(Recorded data)

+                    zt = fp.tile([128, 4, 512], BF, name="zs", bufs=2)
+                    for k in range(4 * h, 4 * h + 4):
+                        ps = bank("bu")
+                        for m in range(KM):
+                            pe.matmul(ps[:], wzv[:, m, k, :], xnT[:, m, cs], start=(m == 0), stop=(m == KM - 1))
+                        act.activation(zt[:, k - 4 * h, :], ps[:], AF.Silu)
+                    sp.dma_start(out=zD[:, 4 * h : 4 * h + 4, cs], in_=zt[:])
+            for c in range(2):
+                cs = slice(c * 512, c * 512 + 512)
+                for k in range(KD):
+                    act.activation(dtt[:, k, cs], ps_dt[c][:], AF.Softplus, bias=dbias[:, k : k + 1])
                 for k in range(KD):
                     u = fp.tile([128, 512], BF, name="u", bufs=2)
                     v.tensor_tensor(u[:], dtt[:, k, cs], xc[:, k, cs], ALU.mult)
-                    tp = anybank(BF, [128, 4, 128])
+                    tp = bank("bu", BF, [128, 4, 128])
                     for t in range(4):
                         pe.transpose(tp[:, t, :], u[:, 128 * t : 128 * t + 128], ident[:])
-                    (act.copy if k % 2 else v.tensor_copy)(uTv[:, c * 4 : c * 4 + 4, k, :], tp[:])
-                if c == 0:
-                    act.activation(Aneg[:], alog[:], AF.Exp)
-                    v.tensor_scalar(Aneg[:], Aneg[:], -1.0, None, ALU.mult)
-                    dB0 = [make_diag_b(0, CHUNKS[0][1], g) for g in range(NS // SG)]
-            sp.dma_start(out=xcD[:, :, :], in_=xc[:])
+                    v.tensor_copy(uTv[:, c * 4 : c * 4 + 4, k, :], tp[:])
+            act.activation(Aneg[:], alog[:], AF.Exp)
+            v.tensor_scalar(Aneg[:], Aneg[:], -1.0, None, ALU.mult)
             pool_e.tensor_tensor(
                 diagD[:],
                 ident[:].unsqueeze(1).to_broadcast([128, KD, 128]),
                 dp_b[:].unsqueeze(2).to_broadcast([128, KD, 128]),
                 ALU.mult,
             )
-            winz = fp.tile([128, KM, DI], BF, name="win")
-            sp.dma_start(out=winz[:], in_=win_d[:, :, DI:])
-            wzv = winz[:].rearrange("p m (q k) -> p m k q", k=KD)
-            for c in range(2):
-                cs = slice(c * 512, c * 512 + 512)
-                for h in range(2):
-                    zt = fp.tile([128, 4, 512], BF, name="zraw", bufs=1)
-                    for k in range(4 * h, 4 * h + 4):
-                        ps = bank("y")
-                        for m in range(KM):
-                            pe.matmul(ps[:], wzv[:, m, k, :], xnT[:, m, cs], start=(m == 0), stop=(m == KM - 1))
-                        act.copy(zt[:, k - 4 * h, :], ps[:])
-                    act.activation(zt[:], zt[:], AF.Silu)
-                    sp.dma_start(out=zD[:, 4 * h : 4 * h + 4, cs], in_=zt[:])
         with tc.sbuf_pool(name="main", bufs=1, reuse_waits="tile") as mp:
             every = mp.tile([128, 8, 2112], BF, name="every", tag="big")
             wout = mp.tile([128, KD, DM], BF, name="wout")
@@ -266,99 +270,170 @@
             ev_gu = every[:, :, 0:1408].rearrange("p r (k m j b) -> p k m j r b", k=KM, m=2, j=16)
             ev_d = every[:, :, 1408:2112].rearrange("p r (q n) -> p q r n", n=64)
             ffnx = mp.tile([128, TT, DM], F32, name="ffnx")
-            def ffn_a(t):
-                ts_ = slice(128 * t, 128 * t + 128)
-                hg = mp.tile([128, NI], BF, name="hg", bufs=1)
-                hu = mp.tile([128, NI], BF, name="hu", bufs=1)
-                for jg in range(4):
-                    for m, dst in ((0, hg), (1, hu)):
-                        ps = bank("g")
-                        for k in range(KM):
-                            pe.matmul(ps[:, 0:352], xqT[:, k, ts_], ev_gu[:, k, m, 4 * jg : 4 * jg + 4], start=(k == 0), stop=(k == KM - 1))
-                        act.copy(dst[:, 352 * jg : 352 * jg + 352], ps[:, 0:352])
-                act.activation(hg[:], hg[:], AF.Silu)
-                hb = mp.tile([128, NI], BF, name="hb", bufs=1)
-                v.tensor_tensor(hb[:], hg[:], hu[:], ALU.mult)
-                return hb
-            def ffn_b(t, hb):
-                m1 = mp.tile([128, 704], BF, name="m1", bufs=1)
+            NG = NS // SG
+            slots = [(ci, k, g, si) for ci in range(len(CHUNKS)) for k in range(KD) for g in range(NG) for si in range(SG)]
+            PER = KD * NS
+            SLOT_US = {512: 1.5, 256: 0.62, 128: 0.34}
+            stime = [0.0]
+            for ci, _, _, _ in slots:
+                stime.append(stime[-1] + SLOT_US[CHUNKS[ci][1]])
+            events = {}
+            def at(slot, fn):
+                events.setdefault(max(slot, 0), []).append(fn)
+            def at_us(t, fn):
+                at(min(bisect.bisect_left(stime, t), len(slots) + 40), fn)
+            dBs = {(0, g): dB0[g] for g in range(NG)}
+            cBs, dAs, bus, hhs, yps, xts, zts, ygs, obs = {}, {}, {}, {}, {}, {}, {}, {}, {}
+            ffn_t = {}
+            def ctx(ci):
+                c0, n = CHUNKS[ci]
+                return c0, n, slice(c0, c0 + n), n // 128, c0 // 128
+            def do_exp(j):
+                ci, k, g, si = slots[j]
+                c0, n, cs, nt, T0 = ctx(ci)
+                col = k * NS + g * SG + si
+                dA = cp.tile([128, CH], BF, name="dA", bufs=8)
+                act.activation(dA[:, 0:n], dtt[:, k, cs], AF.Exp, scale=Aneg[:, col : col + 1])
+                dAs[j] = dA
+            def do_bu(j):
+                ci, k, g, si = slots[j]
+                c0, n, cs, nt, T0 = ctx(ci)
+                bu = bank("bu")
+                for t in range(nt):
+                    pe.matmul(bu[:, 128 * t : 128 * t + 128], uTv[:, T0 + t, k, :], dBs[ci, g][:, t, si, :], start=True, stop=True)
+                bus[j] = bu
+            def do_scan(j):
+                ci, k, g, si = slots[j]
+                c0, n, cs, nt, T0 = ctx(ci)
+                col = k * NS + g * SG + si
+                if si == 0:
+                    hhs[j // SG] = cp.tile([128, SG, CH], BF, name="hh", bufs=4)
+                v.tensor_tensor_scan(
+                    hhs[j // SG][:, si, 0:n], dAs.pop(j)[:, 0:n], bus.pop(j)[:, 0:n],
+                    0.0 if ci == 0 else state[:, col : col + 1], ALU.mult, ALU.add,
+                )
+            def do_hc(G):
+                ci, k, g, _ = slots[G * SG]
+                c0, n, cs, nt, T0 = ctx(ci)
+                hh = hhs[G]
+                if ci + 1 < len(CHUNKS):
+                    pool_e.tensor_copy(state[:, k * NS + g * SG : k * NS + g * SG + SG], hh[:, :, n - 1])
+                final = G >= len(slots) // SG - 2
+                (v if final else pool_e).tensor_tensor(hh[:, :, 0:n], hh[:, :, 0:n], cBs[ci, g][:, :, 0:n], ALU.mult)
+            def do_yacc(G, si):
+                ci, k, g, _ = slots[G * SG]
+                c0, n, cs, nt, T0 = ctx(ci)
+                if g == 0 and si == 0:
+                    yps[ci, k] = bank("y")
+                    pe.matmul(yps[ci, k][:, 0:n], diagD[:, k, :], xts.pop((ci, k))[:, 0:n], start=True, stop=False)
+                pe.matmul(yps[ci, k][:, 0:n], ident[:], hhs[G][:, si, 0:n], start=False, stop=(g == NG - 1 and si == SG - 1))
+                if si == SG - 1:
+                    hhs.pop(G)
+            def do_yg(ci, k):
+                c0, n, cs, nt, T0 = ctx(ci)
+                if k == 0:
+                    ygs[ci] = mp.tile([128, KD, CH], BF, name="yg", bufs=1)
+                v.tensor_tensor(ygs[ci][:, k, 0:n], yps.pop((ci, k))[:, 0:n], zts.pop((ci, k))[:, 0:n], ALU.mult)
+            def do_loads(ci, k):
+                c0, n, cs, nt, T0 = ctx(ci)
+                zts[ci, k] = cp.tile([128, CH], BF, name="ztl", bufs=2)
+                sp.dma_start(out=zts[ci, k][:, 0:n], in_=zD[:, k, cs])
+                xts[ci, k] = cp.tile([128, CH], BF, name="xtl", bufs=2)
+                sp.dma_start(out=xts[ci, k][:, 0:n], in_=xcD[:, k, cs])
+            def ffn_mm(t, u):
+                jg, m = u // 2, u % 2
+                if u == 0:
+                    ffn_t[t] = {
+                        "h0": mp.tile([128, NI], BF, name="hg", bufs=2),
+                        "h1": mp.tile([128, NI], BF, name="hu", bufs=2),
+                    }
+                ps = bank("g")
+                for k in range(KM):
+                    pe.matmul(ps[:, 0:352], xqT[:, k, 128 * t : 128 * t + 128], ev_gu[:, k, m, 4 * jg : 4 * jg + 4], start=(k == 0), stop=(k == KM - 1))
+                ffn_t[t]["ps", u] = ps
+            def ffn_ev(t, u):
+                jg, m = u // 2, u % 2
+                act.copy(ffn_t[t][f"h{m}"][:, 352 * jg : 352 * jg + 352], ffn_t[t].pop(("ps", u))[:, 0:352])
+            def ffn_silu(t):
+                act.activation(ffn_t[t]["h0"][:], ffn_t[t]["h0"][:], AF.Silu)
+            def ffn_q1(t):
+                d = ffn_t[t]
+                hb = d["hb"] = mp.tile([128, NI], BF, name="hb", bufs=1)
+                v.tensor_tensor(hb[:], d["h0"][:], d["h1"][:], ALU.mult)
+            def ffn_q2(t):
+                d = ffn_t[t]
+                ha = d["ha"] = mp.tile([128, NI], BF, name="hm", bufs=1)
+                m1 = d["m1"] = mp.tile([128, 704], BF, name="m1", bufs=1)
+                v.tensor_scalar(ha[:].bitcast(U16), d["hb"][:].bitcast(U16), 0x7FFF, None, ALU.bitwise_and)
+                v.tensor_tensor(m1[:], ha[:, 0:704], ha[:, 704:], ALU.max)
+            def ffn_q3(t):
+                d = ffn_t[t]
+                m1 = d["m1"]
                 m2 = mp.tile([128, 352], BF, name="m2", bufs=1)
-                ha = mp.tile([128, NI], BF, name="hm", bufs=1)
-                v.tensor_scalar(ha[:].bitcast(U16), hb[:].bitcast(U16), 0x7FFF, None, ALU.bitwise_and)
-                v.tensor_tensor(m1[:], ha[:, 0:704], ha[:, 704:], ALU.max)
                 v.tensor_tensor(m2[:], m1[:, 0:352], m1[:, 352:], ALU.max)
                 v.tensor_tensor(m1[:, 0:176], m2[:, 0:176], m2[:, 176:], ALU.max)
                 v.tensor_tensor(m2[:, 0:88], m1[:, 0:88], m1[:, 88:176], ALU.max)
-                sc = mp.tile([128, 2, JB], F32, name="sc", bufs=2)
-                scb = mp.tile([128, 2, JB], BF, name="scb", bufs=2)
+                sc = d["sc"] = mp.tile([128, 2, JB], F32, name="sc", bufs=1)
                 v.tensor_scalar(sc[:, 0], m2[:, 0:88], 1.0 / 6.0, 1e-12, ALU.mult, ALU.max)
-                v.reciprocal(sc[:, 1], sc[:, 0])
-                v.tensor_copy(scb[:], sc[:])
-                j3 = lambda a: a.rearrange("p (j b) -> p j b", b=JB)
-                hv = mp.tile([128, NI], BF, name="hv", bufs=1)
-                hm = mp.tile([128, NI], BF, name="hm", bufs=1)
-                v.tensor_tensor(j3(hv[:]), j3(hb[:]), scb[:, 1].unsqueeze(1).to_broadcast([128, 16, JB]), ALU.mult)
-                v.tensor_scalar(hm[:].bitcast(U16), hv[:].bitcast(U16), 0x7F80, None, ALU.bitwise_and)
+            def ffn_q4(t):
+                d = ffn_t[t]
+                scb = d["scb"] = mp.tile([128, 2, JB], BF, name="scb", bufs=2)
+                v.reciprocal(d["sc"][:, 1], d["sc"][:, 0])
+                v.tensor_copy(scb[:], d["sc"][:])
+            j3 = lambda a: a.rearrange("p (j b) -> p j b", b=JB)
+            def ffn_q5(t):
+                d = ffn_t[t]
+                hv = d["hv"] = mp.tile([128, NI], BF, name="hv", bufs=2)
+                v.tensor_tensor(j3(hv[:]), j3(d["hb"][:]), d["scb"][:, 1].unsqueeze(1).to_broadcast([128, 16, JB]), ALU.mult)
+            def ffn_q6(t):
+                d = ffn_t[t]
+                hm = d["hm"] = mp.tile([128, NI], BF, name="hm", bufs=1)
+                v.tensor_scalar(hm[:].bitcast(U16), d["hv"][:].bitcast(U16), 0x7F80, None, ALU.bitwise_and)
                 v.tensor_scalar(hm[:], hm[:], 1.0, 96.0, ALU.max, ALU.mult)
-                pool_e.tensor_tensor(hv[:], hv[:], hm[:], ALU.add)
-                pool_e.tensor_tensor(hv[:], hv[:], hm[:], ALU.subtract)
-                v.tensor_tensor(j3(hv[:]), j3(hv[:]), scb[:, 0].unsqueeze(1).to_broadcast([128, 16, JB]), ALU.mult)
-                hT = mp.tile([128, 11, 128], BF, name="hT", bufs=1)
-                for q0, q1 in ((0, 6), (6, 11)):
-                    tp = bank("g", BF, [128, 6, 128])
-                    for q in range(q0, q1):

(End Recorded data)

**Problem requirements**
Your response should hold only an exact copy of the lines above, from the one containing "hv[:], hm[:], ALU.subtract)" through the end of the entries.

**Written solution**
-                pool_e.tensor_tensor(hv[:], hv[:], hm[:], ALU.subtract)
-                v.tensor_tensor(j3(hv[:]), j3(hv[:]), scb[:, 0].unsqueeze(1).to_broadcast([128, 16, JB]), ALU.mult)
-                hT = mp.tile([128, 11, 128], BF, name="hT", bufs=1)
-                for q0, q1 in ((0, 6), (6, 11)):
-                    tp = bank("g", BF, [128, 6, 128])
-                    for q in range(q0, q1):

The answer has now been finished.